> Work task
Copy every line of the data in which the word "remove" occurs.

Data extracted from a collection:
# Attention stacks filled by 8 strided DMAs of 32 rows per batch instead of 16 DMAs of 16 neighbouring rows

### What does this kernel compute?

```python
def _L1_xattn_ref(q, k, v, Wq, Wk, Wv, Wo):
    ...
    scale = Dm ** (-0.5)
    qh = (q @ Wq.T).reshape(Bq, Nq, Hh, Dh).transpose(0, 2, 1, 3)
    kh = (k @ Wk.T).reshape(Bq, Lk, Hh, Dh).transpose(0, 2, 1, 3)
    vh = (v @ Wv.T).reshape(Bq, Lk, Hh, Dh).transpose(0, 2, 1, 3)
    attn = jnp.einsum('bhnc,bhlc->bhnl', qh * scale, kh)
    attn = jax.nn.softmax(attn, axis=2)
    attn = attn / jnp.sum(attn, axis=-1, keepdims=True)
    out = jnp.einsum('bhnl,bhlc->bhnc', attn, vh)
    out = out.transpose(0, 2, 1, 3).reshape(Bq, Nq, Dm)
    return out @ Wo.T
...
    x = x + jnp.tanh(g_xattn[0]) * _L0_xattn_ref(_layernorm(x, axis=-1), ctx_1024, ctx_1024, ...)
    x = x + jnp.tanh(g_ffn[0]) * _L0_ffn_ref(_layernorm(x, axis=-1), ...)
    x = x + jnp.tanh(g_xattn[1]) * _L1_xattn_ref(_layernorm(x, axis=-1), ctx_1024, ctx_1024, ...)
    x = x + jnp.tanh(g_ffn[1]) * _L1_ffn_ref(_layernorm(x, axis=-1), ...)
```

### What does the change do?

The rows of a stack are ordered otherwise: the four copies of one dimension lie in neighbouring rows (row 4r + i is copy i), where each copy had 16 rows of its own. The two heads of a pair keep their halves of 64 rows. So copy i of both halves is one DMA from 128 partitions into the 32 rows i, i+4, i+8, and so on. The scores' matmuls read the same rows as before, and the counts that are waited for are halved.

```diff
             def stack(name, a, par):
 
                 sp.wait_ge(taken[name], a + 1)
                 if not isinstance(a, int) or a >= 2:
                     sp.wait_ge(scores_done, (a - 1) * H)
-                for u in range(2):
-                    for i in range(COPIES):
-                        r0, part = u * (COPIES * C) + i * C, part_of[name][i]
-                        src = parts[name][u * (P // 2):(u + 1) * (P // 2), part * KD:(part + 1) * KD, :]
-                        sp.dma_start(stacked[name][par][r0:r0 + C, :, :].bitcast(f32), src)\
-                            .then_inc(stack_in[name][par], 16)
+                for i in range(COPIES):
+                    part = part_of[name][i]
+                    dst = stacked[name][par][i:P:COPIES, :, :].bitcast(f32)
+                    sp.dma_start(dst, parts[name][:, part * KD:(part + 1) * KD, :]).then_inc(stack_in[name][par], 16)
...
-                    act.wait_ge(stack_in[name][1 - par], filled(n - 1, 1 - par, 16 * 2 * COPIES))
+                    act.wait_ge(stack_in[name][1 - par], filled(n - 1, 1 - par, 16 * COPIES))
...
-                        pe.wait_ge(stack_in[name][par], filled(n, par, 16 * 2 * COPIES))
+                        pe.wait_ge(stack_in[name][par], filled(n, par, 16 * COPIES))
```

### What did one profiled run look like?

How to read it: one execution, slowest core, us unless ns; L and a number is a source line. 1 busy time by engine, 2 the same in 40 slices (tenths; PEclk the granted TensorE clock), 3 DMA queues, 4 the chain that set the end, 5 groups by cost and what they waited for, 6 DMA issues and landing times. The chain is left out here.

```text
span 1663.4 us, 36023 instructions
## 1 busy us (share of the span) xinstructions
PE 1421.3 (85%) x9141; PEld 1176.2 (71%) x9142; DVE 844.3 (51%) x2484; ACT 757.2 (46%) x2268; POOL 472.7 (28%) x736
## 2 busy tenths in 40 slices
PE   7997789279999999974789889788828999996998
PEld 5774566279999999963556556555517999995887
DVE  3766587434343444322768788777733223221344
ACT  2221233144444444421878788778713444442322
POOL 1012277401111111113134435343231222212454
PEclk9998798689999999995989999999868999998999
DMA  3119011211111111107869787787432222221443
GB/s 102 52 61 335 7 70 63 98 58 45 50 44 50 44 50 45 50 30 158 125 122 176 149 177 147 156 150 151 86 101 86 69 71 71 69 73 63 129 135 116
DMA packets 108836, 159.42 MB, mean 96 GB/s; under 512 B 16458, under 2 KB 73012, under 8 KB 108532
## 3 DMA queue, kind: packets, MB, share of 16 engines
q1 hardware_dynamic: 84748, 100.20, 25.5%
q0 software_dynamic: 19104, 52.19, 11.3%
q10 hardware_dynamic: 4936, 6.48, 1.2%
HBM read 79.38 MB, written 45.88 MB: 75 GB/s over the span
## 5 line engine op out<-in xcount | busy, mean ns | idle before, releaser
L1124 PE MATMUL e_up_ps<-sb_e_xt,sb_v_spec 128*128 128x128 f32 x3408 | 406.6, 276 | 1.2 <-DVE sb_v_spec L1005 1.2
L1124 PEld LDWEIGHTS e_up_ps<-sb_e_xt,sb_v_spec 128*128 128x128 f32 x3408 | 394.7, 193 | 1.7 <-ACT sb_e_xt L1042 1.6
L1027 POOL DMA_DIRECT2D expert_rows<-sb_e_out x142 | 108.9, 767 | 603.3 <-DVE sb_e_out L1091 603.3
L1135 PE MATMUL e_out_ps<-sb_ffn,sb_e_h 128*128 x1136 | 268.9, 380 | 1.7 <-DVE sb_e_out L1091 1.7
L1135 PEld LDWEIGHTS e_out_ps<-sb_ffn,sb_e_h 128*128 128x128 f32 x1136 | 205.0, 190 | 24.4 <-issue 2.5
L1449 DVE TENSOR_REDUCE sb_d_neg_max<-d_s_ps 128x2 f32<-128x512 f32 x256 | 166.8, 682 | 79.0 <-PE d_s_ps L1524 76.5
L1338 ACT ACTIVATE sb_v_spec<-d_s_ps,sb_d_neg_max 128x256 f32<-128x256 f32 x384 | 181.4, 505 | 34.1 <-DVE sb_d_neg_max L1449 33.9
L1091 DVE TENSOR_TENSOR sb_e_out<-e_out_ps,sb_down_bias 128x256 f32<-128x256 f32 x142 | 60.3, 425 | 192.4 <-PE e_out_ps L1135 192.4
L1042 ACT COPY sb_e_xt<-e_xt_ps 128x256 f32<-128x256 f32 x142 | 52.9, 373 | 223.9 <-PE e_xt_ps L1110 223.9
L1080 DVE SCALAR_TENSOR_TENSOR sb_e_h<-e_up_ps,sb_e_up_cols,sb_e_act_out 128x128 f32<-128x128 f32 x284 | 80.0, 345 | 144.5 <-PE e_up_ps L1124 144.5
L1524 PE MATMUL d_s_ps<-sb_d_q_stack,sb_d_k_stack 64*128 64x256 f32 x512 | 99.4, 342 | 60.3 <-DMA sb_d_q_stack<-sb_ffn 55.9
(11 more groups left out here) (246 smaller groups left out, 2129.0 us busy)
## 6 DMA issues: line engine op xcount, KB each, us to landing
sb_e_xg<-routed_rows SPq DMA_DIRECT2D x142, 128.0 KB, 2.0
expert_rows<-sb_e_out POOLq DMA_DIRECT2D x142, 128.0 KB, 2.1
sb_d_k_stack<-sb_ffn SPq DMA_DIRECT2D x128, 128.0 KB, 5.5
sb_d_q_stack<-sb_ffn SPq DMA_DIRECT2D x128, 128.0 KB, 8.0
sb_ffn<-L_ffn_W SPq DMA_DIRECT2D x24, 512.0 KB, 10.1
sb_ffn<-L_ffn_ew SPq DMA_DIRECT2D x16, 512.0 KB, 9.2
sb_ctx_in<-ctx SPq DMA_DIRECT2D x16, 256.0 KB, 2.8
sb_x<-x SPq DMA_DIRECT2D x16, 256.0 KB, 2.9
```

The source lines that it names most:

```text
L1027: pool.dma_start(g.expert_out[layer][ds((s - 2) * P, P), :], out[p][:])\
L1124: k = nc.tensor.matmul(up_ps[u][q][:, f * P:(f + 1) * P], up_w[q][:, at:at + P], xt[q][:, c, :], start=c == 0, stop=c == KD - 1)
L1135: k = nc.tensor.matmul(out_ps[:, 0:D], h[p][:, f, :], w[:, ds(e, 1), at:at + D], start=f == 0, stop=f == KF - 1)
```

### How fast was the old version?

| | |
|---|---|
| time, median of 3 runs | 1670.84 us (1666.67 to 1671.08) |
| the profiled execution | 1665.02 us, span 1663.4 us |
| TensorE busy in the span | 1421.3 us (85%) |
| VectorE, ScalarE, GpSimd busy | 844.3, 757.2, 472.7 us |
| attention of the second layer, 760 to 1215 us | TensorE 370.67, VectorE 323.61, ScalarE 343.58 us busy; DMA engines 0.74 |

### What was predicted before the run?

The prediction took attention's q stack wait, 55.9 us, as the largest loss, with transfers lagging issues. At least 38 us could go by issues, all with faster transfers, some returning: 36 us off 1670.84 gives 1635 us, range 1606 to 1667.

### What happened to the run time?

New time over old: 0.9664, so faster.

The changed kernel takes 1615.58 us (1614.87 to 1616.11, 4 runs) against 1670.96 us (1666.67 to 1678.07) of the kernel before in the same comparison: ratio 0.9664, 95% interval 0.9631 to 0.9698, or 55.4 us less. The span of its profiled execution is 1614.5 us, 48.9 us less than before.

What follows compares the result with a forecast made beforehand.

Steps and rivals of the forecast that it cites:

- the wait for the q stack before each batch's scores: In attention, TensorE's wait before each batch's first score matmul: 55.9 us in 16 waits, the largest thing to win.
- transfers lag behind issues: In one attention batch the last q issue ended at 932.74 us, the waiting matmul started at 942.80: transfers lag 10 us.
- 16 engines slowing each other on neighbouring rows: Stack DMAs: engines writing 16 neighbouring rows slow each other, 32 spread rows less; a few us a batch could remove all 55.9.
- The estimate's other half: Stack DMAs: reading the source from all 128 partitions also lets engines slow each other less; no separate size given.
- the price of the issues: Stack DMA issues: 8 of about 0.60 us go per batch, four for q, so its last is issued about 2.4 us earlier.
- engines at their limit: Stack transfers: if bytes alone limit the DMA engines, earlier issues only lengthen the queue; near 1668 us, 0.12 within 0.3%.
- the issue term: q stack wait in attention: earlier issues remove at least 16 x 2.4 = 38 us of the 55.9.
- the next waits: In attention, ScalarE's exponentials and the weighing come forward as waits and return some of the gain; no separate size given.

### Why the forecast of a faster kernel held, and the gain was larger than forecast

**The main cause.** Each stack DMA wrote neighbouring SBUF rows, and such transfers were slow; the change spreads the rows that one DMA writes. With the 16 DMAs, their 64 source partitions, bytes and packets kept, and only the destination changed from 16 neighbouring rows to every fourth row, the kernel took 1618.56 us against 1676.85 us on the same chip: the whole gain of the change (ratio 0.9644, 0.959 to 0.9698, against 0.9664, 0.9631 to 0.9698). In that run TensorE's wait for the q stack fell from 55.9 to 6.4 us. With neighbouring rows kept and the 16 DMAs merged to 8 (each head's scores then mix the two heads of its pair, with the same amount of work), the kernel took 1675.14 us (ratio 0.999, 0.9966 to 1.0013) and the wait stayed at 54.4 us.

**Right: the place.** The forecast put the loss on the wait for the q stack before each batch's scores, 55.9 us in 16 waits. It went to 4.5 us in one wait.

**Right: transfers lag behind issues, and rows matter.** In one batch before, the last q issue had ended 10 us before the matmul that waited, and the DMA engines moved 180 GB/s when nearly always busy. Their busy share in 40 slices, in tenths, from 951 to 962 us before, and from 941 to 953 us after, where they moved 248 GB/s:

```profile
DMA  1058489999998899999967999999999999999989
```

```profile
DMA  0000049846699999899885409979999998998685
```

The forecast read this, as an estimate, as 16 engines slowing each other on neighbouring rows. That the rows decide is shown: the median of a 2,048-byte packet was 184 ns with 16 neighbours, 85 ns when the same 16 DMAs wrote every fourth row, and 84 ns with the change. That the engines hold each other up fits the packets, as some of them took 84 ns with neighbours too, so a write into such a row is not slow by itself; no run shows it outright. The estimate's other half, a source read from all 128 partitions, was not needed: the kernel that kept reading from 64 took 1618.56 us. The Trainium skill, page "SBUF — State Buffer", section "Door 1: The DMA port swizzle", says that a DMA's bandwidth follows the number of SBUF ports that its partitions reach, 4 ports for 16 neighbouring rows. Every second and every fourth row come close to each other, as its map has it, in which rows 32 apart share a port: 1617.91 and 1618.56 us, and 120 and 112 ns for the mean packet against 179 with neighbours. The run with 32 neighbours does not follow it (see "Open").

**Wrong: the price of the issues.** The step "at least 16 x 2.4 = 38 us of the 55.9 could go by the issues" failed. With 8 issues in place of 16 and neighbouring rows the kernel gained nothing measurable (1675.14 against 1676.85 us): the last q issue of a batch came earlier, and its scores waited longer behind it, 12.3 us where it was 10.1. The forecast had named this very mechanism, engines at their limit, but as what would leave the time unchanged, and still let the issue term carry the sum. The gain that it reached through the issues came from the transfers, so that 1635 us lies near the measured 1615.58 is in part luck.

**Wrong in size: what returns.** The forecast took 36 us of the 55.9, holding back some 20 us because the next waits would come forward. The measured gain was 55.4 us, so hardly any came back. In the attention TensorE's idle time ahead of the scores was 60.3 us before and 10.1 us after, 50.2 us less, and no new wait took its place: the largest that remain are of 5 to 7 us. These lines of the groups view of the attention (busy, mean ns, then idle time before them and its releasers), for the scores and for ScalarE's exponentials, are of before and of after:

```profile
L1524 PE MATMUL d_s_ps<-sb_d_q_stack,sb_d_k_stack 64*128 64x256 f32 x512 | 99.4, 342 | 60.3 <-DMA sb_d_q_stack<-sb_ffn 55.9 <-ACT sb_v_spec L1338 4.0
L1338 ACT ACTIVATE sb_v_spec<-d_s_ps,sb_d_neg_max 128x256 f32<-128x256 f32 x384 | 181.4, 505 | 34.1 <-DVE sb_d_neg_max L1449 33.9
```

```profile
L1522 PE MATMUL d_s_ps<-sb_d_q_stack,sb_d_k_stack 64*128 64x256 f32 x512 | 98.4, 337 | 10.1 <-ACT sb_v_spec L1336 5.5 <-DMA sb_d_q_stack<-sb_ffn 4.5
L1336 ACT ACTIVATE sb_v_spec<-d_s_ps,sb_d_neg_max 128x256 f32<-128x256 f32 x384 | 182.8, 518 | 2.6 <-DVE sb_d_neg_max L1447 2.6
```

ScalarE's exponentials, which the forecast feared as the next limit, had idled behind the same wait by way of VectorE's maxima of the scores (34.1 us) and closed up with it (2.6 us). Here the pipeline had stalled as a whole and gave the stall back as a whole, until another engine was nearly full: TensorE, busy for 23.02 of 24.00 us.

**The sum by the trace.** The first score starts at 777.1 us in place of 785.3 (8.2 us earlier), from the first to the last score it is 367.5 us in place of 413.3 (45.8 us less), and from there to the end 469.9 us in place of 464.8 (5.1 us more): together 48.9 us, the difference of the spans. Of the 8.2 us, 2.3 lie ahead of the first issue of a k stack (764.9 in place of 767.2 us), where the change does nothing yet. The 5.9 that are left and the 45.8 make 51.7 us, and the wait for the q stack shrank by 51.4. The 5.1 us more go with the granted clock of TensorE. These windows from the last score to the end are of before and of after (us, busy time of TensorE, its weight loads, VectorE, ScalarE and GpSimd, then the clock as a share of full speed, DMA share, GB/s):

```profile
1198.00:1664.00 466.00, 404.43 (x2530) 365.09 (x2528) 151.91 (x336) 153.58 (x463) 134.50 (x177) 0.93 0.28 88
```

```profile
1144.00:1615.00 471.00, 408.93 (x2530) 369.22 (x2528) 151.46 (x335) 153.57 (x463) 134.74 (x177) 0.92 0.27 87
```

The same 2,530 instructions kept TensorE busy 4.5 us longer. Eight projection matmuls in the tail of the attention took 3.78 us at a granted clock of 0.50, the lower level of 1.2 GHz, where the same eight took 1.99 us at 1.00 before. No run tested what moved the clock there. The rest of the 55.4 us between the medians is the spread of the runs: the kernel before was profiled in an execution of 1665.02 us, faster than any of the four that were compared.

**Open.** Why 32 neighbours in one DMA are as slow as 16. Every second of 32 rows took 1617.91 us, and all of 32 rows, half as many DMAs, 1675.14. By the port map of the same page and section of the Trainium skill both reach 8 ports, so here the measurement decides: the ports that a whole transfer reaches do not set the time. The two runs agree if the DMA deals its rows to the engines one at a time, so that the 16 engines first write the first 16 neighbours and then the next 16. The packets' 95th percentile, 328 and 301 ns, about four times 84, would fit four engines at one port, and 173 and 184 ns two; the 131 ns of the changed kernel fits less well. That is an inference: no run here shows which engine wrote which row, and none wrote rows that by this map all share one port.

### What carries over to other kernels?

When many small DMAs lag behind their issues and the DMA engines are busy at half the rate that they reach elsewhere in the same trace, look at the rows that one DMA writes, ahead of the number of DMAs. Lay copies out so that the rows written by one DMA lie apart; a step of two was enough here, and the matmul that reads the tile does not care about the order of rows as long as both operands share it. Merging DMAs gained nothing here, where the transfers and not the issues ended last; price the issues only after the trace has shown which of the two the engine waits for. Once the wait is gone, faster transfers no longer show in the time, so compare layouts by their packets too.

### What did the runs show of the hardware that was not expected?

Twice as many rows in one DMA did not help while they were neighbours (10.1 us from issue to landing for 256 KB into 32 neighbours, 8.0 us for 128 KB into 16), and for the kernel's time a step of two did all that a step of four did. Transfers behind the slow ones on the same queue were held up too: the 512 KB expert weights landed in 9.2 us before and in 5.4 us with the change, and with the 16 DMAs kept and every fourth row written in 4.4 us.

> The answer
- 16 engines slowing each other on neighbouring rows: Stack DMAs: engines writing 16 neighbouring rows slow each other, 32 spread rows less; a few us a batch could remove all 55.9.
- the issue term: q stack wait in attention: earlier issues remove at least 16 x 2.4 = 38 us of the 55.9.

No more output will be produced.